Each line of the material that mentions the word "quarters" is to be copied.

Segment Start: MATERIAL SUPPLIED

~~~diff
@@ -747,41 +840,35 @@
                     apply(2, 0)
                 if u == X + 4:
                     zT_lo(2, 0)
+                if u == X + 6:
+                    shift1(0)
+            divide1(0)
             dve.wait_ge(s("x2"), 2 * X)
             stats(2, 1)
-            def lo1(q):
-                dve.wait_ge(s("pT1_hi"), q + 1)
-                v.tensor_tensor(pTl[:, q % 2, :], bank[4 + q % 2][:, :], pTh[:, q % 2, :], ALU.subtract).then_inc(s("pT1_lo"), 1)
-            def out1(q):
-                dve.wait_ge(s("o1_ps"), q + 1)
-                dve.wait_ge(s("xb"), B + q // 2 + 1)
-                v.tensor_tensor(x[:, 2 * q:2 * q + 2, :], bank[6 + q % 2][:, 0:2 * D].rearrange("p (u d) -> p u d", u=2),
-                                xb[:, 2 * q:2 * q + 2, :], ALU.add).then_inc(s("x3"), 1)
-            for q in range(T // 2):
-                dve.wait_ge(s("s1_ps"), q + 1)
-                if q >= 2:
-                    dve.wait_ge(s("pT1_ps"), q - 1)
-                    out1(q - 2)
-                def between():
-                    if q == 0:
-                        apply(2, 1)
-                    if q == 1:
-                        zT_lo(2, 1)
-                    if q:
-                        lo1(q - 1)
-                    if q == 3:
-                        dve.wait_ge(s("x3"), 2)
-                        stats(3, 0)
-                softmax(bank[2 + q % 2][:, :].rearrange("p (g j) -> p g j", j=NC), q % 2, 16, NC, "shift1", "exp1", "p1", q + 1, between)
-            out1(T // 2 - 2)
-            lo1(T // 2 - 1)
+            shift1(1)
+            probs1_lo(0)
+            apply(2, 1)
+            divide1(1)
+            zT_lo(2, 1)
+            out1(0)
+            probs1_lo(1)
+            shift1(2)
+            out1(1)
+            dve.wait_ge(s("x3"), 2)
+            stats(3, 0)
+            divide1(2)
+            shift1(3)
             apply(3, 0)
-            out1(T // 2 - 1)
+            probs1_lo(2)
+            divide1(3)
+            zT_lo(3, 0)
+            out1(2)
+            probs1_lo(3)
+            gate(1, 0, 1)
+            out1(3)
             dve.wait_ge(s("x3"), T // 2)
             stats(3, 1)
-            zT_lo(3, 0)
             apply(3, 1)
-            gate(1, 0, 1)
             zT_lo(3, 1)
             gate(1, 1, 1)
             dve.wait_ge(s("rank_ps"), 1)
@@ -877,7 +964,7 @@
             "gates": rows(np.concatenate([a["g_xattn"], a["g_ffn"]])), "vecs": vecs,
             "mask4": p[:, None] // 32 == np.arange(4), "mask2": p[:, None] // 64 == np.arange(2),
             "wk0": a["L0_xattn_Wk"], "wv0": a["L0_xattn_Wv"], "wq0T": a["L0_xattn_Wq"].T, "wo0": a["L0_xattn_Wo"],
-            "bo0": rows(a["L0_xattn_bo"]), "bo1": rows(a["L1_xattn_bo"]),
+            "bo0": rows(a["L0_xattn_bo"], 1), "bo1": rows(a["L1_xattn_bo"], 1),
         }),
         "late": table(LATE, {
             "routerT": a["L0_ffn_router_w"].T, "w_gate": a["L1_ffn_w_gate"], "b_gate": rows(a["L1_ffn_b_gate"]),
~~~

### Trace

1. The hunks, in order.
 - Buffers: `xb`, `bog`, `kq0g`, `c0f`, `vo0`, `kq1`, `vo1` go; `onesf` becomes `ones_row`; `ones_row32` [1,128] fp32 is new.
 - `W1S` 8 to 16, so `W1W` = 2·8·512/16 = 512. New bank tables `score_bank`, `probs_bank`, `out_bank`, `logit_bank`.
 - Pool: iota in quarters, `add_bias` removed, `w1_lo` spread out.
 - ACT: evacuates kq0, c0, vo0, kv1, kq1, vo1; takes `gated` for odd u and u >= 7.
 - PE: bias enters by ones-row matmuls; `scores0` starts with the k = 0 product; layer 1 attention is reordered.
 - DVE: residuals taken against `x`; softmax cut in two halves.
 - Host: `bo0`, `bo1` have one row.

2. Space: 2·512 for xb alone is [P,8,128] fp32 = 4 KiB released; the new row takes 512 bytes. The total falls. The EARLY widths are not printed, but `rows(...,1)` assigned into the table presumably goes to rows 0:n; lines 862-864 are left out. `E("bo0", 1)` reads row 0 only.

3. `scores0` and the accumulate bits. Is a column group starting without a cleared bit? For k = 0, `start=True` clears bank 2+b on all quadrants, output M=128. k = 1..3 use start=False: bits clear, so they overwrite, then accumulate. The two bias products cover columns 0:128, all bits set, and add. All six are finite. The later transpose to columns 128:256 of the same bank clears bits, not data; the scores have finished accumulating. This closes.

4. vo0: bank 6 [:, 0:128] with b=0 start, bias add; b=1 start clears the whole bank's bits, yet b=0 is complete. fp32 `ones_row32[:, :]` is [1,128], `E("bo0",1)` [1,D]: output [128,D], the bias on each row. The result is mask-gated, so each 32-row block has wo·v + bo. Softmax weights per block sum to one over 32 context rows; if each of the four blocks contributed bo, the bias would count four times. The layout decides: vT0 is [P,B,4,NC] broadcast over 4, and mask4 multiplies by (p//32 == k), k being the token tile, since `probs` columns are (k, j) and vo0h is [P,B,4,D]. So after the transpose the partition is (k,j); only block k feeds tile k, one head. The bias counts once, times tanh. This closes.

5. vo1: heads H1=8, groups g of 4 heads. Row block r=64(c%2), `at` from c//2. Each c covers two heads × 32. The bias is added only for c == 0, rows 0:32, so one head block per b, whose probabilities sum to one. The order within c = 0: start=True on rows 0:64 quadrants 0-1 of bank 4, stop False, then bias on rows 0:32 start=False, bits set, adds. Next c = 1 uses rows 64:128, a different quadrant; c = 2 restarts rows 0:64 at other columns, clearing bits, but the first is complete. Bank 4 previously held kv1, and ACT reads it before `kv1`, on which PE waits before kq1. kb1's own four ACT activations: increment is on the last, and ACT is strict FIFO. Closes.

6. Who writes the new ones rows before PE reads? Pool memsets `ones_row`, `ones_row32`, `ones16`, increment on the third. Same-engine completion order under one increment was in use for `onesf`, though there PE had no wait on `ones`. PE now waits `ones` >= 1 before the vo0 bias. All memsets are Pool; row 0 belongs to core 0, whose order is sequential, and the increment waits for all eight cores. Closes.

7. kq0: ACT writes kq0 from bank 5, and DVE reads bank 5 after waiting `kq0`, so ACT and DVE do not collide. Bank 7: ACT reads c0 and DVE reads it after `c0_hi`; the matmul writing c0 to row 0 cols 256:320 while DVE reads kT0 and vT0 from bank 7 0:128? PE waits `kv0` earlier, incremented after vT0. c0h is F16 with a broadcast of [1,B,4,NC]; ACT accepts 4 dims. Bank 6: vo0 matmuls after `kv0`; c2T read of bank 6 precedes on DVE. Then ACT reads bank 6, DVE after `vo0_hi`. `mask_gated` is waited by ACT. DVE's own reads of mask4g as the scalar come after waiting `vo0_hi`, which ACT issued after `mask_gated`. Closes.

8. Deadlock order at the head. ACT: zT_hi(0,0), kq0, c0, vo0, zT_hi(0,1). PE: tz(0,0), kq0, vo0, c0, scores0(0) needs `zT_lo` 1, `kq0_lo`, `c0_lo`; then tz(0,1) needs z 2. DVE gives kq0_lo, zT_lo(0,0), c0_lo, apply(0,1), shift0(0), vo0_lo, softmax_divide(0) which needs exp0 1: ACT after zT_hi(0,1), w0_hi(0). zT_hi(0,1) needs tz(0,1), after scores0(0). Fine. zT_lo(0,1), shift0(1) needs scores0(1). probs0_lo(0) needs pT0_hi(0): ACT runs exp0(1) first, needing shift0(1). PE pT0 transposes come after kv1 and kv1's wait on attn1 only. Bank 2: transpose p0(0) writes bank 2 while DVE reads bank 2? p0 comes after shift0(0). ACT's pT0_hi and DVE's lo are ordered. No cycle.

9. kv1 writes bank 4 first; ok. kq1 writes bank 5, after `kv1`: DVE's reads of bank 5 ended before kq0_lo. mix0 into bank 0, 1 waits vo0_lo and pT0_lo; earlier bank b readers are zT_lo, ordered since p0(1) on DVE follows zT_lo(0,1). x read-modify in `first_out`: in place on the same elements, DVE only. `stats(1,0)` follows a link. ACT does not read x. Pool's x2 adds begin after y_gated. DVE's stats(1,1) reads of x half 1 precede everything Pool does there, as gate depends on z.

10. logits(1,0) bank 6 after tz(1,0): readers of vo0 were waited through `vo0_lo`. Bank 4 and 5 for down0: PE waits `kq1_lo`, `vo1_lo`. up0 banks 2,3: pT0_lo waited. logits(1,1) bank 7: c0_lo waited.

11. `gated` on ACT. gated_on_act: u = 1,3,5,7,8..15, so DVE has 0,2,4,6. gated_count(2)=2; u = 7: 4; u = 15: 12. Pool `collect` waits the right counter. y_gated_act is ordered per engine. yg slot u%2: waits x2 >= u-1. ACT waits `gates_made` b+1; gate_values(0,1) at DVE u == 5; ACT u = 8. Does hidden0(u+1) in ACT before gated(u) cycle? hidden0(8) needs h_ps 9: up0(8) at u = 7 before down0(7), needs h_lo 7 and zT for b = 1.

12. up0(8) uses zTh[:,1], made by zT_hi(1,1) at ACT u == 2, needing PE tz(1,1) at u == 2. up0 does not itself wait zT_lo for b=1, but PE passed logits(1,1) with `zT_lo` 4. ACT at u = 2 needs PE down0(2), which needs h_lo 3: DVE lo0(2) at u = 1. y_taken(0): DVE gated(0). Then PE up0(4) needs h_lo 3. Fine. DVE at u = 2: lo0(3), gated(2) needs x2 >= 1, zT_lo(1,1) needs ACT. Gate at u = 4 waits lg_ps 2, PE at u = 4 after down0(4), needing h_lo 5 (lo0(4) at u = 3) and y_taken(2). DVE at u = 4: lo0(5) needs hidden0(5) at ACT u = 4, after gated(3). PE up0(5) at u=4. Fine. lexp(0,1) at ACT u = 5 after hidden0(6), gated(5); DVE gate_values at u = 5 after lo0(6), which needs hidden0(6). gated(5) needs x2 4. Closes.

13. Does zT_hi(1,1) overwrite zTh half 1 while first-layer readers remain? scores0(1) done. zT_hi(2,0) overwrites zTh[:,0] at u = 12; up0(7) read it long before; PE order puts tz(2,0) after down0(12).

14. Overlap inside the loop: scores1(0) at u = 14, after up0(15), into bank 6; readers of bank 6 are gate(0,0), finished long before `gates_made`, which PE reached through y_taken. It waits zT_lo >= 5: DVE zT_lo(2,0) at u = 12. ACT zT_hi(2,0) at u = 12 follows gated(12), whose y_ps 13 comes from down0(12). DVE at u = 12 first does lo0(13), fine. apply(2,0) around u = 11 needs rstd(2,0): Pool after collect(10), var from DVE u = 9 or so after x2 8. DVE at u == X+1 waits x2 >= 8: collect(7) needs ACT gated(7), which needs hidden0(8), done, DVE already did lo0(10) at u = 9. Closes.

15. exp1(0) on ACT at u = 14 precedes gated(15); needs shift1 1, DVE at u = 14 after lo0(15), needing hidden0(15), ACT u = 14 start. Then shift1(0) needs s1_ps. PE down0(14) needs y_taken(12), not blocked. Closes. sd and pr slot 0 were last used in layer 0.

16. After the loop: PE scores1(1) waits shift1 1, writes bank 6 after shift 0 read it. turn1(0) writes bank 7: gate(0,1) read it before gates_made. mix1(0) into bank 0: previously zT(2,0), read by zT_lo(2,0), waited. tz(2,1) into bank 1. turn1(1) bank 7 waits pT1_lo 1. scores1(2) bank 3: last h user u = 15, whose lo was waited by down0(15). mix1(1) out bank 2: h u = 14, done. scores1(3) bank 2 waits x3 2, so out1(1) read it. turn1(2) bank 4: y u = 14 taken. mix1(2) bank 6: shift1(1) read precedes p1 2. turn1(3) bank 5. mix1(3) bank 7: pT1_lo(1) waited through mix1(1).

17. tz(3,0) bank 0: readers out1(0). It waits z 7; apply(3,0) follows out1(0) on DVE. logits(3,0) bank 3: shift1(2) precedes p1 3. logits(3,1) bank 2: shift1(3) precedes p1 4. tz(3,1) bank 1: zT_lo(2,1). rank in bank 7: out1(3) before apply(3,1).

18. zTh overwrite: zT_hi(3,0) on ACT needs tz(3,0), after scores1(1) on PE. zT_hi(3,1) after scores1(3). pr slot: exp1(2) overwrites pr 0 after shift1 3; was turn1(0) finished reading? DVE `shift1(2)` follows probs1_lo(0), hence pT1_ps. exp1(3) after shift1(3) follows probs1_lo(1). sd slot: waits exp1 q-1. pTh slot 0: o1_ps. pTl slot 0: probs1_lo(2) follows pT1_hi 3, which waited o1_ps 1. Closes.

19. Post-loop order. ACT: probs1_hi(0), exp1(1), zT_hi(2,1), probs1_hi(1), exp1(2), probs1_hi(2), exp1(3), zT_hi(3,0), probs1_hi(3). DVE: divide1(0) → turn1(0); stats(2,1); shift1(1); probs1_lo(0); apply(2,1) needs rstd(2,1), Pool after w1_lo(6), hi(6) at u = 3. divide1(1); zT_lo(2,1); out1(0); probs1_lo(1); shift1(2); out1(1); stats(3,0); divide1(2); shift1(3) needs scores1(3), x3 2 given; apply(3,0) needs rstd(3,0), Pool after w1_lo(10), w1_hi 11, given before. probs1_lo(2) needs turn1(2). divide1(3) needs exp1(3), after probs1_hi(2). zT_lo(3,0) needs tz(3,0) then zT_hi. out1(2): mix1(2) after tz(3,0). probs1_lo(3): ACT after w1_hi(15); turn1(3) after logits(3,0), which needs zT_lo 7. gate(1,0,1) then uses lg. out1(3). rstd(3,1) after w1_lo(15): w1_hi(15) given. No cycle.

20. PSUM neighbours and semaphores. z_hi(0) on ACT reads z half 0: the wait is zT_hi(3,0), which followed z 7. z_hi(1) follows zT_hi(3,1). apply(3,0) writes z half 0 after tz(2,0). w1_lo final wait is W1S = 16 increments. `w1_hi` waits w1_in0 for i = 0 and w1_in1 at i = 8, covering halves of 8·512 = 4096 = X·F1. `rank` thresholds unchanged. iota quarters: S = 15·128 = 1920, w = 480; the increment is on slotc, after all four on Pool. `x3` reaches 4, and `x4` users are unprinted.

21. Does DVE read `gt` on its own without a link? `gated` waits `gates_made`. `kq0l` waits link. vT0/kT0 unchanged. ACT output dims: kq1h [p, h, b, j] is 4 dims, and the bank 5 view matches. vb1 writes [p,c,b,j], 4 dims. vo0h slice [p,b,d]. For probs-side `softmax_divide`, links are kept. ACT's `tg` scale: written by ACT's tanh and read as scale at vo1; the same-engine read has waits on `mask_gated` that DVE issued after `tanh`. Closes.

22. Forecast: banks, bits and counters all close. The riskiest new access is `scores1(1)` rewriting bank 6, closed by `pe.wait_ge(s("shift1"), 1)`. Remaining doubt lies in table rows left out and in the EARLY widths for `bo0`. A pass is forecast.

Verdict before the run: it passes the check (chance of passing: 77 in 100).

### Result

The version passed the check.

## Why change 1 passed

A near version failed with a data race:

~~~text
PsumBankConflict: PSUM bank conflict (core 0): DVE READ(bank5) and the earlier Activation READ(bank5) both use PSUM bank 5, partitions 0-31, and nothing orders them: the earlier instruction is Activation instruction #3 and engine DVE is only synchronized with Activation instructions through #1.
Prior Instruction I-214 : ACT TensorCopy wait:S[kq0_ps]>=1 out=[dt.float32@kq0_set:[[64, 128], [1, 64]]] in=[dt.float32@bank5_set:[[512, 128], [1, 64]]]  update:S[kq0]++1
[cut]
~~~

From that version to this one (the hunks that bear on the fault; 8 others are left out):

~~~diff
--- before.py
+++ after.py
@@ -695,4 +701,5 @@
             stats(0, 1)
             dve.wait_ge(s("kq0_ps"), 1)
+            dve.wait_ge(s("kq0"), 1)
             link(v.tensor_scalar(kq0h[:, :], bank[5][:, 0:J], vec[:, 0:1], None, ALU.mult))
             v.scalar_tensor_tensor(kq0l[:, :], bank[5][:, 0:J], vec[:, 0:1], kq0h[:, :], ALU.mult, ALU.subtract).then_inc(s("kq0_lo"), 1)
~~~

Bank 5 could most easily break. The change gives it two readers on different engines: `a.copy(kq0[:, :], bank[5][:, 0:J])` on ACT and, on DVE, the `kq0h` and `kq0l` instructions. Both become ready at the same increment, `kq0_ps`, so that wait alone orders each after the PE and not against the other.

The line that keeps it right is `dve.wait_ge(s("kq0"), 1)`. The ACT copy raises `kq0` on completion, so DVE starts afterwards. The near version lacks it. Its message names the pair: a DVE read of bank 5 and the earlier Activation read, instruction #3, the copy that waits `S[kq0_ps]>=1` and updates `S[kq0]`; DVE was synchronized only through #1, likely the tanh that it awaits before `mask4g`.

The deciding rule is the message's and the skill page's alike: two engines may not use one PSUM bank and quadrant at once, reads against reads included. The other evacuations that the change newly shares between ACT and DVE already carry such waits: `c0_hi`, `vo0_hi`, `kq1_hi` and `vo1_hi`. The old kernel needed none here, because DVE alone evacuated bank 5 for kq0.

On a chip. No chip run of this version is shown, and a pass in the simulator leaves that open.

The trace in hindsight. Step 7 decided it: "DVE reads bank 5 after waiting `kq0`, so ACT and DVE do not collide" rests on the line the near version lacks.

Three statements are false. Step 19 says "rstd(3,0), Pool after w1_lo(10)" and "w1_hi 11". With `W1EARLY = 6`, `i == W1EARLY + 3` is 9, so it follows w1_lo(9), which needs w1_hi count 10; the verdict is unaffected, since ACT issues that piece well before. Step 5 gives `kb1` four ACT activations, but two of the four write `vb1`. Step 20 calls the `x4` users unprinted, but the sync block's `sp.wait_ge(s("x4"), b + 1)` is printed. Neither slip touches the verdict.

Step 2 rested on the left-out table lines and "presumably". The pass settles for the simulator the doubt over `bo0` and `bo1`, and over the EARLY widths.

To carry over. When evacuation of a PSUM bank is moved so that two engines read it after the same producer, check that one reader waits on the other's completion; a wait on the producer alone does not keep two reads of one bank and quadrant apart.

Segment End: MATERIAL SUPPLIED

SOLUTION:
 - Pool: iota in quarters, `add_bias` removed, `w1_lo` spread out.
20. PSUM neighbours and semaphores. z_hi(0) on ACT reads z half 0: the wait is zT_hi(3,0), which followed z 7. z_hi(1) follows zT_hi(3,1). apply(3,0) writes z half 0 after tz(2,0). w1_lo final wait is W1S = 16 increments. `w1_hi` waits w1_in0 for i = 0 and w1_in1 at i = 8, covering halves of 8·512 = 4096 = X·F1. `rank` thresholds unchanged. iota quarters: S = 15·128 = 1920, w = 480; the increment is on slotc, after all four on Pool. `x3` reaches 4, and `x4` users are unprinted.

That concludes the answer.